RECORDS TO USE =>
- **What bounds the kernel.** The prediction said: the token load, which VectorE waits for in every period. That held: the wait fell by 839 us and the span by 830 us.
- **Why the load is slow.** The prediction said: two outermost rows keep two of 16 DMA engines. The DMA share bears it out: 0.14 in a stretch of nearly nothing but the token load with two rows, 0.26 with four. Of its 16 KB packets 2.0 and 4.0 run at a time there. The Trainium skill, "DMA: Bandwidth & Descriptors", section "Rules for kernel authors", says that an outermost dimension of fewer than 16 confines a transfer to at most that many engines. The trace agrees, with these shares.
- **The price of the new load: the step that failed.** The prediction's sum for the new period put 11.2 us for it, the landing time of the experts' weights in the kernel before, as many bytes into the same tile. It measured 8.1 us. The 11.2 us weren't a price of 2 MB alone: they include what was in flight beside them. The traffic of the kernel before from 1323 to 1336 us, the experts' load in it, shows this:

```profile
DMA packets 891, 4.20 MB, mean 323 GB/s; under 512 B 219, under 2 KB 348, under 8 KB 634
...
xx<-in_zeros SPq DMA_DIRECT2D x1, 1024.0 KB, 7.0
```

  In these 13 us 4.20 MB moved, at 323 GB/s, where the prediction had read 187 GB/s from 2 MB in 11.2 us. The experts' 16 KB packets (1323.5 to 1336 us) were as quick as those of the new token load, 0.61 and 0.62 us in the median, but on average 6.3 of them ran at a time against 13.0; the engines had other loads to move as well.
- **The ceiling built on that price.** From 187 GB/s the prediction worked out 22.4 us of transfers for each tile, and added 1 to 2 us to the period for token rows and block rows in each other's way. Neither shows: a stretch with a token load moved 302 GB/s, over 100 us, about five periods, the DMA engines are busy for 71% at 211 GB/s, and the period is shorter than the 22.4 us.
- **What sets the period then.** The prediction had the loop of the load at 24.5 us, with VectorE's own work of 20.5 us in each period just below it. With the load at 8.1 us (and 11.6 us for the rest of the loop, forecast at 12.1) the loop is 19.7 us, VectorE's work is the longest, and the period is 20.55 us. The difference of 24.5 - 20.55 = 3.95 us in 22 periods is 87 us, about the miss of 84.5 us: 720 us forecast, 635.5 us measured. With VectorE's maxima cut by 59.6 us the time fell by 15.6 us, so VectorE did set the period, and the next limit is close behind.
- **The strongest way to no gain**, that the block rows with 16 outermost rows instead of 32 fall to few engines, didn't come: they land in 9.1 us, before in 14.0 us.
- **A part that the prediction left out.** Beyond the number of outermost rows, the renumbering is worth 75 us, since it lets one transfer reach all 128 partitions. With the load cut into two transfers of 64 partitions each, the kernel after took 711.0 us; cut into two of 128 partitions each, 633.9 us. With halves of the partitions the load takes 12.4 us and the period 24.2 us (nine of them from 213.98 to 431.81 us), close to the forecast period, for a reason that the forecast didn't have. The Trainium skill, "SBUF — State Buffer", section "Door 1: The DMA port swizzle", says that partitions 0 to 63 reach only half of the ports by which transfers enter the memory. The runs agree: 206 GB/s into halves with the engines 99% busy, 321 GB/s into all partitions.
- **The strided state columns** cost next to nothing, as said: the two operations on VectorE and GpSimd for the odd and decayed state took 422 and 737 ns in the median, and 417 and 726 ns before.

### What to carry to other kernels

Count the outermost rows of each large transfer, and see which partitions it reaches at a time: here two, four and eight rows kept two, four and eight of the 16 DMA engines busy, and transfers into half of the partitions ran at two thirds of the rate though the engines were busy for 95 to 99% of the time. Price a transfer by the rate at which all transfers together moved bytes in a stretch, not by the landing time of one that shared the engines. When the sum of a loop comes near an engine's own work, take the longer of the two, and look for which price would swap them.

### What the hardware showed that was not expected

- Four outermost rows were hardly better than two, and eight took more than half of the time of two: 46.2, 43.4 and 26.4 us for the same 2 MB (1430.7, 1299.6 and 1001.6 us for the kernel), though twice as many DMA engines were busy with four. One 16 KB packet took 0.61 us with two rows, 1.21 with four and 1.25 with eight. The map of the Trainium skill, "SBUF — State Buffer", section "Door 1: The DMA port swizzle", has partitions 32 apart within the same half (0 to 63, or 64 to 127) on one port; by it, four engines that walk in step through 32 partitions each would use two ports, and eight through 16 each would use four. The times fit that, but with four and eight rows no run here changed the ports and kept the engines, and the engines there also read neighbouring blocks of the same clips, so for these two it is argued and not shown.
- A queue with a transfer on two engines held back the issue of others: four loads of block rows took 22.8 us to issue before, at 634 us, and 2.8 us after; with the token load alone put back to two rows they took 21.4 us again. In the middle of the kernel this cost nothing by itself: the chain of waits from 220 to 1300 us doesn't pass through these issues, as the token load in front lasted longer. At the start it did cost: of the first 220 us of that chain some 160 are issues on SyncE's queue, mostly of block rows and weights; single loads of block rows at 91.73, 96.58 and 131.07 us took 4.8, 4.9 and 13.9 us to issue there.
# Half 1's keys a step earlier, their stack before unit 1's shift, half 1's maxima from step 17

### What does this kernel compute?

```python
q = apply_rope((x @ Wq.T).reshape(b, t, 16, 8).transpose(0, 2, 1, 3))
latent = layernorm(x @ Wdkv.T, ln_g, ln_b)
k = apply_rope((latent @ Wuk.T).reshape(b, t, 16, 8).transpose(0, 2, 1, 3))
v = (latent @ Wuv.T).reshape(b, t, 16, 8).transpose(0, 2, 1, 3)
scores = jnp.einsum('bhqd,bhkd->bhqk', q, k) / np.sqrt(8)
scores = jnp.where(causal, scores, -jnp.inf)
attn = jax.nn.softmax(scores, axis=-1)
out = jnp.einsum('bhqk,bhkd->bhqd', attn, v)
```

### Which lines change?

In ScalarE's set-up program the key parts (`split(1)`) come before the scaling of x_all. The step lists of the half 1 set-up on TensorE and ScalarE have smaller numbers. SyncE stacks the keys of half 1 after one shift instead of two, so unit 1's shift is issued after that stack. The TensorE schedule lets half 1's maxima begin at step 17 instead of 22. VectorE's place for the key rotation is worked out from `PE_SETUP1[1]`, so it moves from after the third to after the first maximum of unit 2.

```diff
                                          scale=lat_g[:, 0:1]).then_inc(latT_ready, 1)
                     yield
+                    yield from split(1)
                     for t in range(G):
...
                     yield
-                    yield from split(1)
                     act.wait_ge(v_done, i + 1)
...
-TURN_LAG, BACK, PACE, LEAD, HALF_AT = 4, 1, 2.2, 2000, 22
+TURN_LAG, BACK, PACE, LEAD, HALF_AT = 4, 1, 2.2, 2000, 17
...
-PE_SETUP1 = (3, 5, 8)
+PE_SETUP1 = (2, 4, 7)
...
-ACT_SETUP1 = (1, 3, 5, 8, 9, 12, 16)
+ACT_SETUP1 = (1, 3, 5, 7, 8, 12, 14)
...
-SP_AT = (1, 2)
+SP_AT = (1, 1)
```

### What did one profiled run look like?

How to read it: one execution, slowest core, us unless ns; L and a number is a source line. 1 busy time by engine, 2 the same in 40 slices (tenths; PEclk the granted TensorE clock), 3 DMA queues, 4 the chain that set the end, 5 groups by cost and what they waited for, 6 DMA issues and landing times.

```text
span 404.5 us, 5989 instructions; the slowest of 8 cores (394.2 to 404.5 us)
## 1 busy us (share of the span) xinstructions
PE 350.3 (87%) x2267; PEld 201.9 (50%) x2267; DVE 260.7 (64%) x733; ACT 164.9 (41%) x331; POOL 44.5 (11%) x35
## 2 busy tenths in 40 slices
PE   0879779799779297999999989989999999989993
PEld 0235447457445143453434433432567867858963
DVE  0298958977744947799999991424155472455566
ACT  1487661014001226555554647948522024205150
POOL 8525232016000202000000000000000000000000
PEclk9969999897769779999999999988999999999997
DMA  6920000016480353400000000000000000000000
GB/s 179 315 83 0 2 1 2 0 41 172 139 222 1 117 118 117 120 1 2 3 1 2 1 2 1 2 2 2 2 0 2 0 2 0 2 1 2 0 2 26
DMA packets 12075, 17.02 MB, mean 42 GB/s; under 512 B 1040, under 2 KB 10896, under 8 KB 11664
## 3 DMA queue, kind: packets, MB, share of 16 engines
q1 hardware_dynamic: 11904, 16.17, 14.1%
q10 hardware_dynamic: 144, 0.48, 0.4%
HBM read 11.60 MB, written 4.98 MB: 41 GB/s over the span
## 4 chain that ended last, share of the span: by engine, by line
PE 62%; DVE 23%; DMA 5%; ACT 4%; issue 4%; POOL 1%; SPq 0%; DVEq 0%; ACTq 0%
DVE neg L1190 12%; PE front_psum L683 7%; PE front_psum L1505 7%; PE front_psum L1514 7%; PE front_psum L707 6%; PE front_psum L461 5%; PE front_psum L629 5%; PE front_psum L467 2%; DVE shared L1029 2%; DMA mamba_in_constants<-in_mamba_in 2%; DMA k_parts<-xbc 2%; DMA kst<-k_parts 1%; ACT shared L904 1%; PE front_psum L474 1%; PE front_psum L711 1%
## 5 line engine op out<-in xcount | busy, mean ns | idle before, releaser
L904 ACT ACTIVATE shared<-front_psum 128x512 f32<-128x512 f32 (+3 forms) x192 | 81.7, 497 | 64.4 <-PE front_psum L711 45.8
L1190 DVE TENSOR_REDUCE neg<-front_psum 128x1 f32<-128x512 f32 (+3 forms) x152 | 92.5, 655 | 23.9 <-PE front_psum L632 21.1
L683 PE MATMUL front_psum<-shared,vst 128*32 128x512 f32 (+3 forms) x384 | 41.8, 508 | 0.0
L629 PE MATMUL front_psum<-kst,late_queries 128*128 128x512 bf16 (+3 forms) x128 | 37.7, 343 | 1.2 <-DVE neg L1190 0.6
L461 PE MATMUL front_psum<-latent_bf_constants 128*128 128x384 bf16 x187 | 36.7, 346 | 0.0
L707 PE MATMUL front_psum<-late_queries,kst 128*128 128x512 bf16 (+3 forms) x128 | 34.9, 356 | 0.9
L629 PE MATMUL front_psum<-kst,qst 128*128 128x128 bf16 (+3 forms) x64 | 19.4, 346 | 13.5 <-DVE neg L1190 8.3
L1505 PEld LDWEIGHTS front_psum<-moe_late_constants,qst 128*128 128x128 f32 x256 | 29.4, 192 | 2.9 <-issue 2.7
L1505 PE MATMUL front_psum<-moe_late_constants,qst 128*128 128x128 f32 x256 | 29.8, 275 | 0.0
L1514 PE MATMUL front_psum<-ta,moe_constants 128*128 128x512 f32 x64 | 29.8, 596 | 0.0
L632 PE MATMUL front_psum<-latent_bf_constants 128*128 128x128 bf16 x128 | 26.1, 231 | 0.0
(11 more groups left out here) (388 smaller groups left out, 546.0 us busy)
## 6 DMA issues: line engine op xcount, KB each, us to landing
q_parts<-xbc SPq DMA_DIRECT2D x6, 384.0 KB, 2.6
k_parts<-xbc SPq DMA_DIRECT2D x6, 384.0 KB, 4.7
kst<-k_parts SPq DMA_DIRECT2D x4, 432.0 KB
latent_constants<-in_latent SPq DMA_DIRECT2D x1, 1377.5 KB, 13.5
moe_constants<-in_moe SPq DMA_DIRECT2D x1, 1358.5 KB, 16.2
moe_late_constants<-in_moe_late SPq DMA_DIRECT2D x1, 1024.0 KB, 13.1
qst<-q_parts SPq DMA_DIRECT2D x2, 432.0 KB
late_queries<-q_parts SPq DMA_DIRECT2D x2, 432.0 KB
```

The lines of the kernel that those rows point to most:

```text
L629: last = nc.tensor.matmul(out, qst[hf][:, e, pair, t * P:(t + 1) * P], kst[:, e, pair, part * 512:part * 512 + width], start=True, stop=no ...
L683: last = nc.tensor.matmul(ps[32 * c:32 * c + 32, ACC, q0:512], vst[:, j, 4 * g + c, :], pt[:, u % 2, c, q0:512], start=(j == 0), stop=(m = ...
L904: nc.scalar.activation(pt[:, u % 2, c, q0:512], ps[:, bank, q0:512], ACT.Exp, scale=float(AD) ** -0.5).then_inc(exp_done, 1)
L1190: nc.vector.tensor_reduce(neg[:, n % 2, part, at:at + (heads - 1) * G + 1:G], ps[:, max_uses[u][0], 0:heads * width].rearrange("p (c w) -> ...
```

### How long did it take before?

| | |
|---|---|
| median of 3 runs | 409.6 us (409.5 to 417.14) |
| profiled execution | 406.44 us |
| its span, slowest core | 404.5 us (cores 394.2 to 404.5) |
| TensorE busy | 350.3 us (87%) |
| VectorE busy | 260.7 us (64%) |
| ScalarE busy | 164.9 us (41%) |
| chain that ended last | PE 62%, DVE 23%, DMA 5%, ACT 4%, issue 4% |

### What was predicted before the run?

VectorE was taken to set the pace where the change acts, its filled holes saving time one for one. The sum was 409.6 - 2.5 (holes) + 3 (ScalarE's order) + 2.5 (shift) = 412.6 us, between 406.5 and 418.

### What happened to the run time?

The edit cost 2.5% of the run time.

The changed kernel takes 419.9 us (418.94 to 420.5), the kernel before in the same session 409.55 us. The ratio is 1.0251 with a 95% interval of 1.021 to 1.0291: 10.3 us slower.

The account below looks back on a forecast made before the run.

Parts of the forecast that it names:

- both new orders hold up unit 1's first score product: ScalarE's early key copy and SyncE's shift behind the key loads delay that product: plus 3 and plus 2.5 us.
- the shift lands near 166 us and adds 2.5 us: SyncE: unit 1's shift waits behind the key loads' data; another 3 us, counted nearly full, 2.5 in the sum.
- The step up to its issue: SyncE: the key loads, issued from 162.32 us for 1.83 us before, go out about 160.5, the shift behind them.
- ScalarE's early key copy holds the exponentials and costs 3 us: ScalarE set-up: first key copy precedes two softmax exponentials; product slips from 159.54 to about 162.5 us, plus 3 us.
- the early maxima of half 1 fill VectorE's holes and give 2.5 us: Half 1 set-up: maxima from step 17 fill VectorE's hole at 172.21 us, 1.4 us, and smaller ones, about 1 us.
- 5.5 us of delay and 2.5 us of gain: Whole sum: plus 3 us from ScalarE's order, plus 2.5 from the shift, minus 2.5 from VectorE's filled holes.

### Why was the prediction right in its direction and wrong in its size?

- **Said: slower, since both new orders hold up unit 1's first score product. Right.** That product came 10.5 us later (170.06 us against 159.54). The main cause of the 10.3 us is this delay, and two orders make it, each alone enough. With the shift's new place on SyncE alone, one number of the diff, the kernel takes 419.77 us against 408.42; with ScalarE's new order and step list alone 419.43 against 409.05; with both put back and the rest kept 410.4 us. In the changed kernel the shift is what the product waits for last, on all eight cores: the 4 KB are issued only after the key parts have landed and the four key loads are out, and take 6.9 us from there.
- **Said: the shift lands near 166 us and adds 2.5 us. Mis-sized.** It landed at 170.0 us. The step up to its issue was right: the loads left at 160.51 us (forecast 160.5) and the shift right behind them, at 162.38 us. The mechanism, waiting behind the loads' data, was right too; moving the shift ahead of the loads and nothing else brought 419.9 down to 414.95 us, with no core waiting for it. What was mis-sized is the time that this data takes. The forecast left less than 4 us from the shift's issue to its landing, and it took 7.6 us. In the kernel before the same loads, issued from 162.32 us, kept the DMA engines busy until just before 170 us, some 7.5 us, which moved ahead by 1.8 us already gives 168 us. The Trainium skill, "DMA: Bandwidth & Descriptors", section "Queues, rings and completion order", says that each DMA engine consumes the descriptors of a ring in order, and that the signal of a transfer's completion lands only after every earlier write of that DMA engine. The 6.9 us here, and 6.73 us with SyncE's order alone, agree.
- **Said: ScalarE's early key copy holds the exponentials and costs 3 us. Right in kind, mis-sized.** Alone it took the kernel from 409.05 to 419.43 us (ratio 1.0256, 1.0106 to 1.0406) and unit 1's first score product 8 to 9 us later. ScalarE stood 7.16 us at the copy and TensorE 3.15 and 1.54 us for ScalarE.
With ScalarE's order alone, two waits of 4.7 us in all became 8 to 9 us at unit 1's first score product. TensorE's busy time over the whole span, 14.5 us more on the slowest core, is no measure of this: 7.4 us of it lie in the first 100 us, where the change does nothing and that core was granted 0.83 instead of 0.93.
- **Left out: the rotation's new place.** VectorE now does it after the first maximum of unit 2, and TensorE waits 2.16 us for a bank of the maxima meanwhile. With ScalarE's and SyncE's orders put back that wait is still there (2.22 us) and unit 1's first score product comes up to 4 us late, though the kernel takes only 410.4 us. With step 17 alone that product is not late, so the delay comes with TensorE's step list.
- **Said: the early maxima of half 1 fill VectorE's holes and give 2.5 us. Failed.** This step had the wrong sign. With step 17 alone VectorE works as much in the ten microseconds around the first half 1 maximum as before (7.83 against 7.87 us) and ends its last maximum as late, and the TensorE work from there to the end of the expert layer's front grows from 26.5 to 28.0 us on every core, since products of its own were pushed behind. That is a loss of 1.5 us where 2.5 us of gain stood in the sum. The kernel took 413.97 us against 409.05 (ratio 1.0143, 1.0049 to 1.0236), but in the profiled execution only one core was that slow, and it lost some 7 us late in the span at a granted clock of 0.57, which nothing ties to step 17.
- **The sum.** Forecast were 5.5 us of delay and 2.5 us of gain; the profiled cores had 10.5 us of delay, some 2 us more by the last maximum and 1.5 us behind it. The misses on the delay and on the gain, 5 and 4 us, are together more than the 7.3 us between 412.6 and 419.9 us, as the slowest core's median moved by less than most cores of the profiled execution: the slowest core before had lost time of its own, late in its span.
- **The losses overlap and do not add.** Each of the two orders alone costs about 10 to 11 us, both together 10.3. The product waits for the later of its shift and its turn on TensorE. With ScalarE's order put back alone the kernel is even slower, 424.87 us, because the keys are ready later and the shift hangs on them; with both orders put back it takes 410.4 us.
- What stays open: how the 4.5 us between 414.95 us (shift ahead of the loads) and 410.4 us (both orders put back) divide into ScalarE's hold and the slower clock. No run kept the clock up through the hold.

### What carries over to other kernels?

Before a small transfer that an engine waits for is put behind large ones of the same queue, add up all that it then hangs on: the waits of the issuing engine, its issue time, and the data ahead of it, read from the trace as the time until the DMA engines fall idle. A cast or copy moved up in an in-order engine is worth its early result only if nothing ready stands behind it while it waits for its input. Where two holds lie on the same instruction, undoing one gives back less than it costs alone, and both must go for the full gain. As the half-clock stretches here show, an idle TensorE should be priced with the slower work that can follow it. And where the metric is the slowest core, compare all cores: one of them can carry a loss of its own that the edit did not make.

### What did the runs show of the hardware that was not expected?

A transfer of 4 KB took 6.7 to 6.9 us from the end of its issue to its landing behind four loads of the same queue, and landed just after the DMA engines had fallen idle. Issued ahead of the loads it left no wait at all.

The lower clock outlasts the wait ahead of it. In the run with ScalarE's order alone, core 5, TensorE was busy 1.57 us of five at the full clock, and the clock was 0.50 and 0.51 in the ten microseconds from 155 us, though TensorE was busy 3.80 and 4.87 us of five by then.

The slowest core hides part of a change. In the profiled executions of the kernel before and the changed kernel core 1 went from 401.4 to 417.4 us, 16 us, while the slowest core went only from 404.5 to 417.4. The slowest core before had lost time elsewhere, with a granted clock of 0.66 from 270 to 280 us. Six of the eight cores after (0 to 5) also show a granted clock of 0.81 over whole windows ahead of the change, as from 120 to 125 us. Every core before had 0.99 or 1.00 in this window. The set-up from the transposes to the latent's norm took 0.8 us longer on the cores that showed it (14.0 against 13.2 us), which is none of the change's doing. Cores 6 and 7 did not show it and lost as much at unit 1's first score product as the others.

TASK REQUIREMENTS => Take every line above where "attn" appears and copy it.

RESPONSE AREA =>
attn = jax.nn.softmax(scores, axis=-1)
out = jnp.einsum('bhqk,bhkd->bhqd', attn, v)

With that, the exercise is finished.